Introduction

NutchWAX ("Nutch + Web Archive eXtensions") searches web archive collections. The Web Archive eXtensions (WAX) include adaptation of the Nutch fetcher step to go against web archives rather than crawl the open net -- adaptation currently does Internet Archive ARC files only -- and plugins to add extra fields to the index that return an Archive Records' location in the repository, its collection name, etc.

Project Sponsors

IIPC logoThe International Internet Preservation Consortium (IIPC) is a consortium of twelve National Libraries and the Internet Archive. The mission of the IIPC is to acquire, preserve and make accessible knowledge and information from the Internet for future generations everywhere, promoting global exchange and international relations.
Nordic Web Archive logoThe Nordic Web Archive (NWA) is the Nordic National Libraries' forum for co-ordination and exchange of experience in the fields of harvesting and archiving web documents.
Internet Archive logoThe Internet Archive (IA) is a 501(c)(3) non-profit organization whose mission is to build a public Internet digital library.

News

Release 0.10.0 - 01/17/2007

Bug fixes and improvements in the quality of search results but the main benefit of NutchWAX 0.10.0 is a move to hadoop 0.9.2 from 0.5.0. The upgraded hadoop platform makes indexing much more robust and noticeably faster. See release notes for details and notes on significant changes.

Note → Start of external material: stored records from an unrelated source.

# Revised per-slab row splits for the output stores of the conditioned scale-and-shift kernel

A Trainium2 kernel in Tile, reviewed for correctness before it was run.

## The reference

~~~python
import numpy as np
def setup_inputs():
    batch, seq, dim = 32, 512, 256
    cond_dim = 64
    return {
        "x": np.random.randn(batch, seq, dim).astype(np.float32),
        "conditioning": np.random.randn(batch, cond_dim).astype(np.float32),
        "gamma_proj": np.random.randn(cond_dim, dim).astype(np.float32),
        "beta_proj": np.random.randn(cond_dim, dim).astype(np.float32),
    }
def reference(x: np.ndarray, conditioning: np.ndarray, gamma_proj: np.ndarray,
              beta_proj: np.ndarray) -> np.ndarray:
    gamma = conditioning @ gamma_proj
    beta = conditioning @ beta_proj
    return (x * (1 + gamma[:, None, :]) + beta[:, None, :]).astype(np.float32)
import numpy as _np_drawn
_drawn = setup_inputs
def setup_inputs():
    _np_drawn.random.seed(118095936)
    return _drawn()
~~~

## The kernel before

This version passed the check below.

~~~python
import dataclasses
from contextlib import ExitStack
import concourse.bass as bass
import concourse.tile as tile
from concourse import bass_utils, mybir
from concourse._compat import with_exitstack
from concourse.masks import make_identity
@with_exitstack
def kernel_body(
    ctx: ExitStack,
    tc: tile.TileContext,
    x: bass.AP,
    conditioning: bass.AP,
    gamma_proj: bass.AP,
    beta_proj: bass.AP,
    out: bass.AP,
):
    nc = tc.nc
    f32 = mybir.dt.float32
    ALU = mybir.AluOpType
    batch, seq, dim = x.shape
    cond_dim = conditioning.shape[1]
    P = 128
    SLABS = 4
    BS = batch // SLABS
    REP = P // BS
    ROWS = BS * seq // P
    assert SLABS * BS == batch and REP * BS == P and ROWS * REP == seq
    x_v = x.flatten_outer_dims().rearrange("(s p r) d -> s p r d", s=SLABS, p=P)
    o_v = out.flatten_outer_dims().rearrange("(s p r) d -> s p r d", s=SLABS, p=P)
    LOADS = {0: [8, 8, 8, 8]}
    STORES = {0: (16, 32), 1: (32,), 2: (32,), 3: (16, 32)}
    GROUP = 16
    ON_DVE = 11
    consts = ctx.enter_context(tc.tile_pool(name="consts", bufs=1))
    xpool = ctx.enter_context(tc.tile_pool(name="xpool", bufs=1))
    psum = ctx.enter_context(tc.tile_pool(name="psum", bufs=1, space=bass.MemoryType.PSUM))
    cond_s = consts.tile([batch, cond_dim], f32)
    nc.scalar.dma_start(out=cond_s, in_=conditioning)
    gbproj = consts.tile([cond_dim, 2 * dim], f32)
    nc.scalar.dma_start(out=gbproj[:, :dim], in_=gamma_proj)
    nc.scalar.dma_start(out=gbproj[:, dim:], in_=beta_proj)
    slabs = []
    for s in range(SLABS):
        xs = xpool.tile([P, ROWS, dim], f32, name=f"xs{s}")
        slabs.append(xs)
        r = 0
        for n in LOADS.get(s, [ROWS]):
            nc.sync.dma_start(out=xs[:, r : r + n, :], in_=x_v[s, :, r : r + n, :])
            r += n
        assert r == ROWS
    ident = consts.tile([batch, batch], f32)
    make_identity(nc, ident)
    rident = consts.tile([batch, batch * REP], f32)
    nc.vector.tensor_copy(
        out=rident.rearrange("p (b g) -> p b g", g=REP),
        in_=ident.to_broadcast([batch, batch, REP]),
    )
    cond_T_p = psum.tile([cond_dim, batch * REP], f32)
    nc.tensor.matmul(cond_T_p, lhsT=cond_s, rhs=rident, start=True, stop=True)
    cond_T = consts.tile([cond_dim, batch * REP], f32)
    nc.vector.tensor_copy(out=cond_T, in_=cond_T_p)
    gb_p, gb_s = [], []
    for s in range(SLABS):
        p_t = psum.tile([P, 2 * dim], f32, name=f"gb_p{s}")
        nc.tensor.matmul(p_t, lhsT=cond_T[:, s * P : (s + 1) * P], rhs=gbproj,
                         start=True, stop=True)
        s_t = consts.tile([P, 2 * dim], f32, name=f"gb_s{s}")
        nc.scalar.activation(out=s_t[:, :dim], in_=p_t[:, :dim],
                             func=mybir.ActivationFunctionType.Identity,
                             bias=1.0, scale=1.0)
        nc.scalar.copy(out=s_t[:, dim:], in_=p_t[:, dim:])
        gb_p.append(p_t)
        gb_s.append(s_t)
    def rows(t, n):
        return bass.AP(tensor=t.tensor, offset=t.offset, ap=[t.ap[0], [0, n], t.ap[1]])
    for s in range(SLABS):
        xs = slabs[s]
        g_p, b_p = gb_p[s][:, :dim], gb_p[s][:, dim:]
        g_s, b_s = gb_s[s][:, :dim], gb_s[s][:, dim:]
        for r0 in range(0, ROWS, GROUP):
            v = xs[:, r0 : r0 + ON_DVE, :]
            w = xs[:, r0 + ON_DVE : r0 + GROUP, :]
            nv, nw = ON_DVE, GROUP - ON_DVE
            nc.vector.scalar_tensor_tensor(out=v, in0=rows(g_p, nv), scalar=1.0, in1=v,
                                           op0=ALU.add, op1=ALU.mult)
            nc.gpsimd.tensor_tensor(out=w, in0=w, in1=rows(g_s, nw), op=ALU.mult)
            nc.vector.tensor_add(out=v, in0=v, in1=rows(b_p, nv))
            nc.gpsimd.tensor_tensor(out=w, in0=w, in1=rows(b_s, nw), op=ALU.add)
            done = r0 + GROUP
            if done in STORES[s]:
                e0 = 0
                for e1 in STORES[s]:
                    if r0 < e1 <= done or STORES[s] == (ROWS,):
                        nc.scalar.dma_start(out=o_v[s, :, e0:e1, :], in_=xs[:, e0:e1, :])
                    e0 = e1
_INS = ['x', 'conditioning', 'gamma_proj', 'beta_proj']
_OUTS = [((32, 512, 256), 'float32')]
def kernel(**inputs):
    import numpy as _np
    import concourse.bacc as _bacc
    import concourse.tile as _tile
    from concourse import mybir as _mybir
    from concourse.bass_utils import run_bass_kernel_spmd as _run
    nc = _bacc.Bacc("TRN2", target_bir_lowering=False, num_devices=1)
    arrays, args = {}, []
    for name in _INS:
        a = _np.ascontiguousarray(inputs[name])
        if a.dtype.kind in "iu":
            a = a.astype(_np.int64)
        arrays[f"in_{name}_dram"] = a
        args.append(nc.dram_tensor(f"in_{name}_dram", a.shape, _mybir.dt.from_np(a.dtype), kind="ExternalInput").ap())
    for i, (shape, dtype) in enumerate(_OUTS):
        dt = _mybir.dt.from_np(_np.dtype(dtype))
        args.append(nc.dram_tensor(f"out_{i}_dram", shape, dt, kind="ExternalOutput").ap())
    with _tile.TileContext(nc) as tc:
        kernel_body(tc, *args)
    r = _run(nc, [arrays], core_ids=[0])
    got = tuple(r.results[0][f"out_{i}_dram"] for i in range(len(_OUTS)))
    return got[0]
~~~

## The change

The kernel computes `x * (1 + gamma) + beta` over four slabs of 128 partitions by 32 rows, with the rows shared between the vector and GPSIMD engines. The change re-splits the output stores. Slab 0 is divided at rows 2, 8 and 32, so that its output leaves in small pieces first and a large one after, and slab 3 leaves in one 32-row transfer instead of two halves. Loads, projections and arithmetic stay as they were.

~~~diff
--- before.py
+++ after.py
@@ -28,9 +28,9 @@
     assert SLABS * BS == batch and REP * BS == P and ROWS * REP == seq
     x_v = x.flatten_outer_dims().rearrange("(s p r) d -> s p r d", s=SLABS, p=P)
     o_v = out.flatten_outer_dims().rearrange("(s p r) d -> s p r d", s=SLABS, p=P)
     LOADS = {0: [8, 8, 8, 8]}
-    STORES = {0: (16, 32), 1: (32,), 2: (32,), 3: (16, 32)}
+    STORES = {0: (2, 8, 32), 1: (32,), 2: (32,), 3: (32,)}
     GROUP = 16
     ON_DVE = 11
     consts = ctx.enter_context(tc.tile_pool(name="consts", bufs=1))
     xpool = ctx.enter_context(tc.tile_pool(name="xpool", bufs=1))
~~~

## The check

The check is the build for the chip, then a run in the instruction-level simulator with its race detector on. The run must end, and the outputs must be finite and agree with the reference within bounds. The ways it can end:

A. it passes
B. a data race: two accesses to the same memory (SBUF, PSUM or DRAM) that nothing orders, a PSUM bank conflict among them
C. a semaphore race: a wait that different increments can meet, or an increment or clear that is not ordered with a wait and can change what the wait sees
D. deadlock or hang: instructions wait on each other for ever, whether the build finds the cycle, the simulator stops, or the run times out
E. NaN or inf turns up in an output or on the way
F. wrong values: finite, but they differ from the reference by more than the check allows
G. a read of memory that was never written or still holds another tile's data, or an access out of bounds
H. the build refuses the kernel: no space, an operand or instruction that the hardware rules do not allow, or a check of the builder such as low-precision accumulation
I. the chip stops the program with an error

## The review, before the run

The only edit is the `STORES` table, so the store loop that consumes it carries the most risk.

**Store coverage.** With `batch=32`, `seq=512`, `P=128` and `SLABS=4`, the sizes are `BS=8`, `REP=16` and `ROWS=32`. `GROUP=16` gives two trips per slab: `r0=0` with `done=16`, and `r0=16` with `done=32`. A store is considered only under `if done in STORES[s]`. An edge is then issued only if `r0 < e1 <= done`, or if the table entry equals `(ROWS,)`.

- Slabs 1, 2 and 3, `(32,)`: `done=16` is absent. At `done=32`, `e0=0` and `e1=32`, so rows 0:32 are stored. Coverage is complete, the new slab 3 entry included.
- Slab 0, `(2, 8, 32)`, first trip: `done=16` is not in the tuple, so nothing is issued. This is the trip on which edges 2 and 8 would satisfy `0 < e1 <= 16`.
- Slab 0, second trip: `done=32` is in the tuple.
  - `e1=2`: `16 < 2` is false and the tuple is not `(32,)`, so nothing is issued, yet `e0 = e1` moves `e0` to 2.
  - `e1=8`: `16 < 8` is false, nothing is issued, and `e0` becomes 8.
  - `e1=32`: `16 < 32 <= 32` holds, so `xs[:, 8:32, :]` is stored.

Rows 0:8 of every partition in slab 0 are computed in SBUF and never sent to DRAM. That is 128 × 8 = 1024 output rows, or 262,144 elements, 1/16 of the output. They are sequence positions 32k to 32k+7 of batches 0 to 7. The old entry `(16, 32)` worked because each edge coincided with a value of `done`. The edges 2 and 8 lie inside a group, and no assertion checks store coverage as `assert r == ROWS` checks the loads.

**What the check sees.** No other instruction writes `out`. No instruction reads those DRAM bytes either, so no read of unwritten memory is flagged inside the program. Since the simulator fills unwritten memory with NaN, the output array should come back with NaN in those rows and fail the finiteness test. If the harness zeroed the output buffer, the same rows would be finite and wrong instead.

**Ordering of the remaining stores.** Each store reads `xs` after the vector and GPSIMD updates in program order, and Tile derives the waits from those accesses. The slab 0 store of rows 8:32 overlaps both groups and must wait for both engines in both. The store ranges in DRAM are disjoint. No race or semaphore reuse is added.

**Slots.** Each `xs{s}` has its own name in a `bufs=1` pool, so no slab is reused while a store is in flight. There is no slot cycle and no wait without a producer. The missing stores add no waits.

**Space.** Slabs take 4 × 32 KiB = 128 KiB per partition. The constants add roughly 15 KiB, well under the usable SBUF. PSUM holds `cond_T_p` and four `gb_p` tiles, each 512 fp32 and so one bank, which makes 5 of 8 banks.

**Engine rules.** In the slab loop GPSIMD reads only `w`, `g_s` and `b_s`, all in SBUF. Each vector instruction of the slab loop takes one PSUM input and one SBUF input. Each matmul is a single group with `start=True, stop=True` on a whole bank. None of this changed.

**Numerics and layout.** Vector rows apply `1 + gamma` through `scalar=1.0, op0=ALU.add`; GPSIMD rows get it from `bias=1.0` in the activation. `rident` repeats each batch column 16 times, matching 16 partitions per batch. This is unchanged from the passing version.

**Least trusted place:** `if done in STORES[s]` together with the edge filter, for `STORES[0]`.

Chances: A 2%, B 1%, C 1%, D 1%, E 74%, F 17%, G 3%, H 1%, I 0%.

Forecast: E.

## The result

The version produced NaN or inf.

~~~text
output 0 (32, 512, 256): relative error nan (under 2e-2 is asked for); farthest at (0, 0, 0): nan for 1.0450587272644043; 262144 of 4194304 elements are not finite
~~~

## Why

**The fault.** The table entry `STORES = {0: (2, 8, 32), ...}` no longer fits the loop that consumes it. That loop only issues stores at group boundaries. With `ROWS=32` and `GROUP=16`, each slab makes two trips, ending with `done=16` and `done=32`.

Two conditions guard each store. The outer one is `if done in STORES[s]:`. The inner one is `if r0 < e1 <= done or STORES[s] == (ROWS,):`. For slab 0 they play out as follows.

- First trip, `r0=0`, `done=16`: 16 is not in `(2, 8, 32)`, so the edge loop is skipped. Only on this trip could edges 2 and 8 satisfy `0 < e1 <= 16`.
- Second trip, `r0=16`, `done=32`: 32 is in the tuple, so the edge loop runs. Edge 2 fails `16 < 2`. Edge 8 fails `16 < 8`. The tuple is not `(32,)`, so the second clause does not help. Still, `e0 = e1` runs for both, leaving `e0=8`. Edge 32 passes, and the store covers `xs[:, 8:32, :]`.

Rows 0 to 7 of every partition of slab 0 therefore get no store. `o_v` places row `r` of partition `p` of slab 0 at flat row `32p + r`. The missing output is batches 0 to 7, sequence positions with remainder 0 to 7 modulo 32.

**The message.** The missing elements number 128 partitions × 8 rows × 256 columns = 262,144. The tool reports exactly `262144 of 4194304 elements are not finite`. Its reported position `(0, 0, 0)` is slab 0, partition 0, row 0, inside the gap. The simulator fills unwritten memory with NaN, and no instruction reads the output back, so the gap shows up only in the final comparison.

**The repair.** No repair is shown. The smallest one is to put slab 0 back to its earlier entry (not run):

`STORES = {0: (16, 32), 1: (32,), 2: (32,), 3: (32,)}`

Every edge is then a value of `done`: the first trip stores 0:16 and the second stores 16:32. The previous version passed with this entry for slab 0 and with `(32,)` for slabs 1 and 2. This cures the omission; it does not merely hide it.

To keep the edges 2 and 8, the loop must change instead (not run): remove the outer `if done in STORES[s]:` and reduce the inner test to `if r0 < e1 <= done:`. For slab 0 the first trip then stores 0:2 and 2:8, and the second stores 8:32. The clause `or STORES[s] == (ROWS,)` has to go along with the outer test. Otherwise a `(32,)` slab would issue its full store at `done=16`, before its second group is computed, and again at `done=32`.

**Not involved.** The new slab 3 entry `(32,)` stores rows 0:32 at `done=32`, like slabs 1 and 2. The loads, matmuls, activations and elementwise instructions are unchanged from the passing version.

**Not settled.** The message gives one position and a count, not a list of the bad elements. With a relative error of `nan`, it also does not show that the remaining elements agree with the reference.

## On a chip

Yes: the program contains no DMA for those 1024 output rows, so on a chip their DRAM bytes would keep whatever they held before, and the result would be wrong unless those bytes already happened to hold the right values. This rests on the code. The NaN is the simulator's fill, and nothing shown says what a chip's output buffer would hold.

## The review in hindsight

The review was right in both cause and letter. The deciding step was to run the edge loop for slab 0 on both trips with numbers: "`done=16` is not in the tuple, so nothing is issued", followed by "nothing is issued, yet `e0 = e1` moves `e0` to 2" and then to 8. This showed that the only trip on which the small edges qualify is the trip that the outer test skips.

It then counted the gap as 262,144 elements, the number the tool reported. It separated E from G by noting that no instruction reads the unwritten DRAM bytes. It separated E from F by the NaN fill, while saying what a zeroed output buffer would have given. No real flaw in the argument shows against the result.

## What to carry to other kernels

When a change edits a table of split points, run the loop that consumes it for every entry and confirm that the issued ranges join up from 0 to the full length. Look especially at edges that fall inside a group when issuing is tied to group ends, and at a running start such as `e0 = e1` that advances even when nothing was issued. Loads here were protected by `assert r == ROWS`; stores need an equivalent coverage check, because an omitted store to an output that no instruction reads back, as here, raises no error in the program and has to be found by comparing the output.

Release 0.8.0 - 12/12/2006

NutchWAX 0.8.0 is built against Nutch 0.8.1, released 09/24/2006. A version of this software was recently used to make an index of greater than 400 million documents. See release notes for detail on new features and fixes.

Release 0.6.0 - 05/01/2006

With this release, NutchWAX moves on to a mapreduce Nutch base (Nutch 0.8-dev+). Be aware that 0.6.0 bears little resemblance to previous releases both in how it goes bout its work and how its run by the user. Be prepared to leave aside all old NutchWAX assumptions. See Getting Started for an introduction. Also see release notes.

Release 0.4.3 - 03/20/2006

Bug fix release. See release notes for detail. This time, for sure, its the last release before move to mapreduce nutch platform.

Release 0.4.2 - 11/28/2005

Minor fixes. Built for 1.4.x Java and added Google-like paging. Last release against Nutch-0.7 and move to mapreduce.

Release 0.4.1 - 11/03/2005

Bug fix for double encoding issue in NutchWAX 0.4.0.

Release 0.4.0 - 10/21/2005

NutchWAX 0.4.0 is built against Nutch-0.7. Lots of Bug Fixes (See Release Notes). This release has been coordinated with a new release of WERA, a web archive collection viewer application.

Initial alpha release 0.2.1 07/27/2005

Announcing the initial coordinated alpha release of NutchWAX and WERA. WERA is an archive viewer application that gives an Internet Archive Wayback Machine-like access to web archive collections.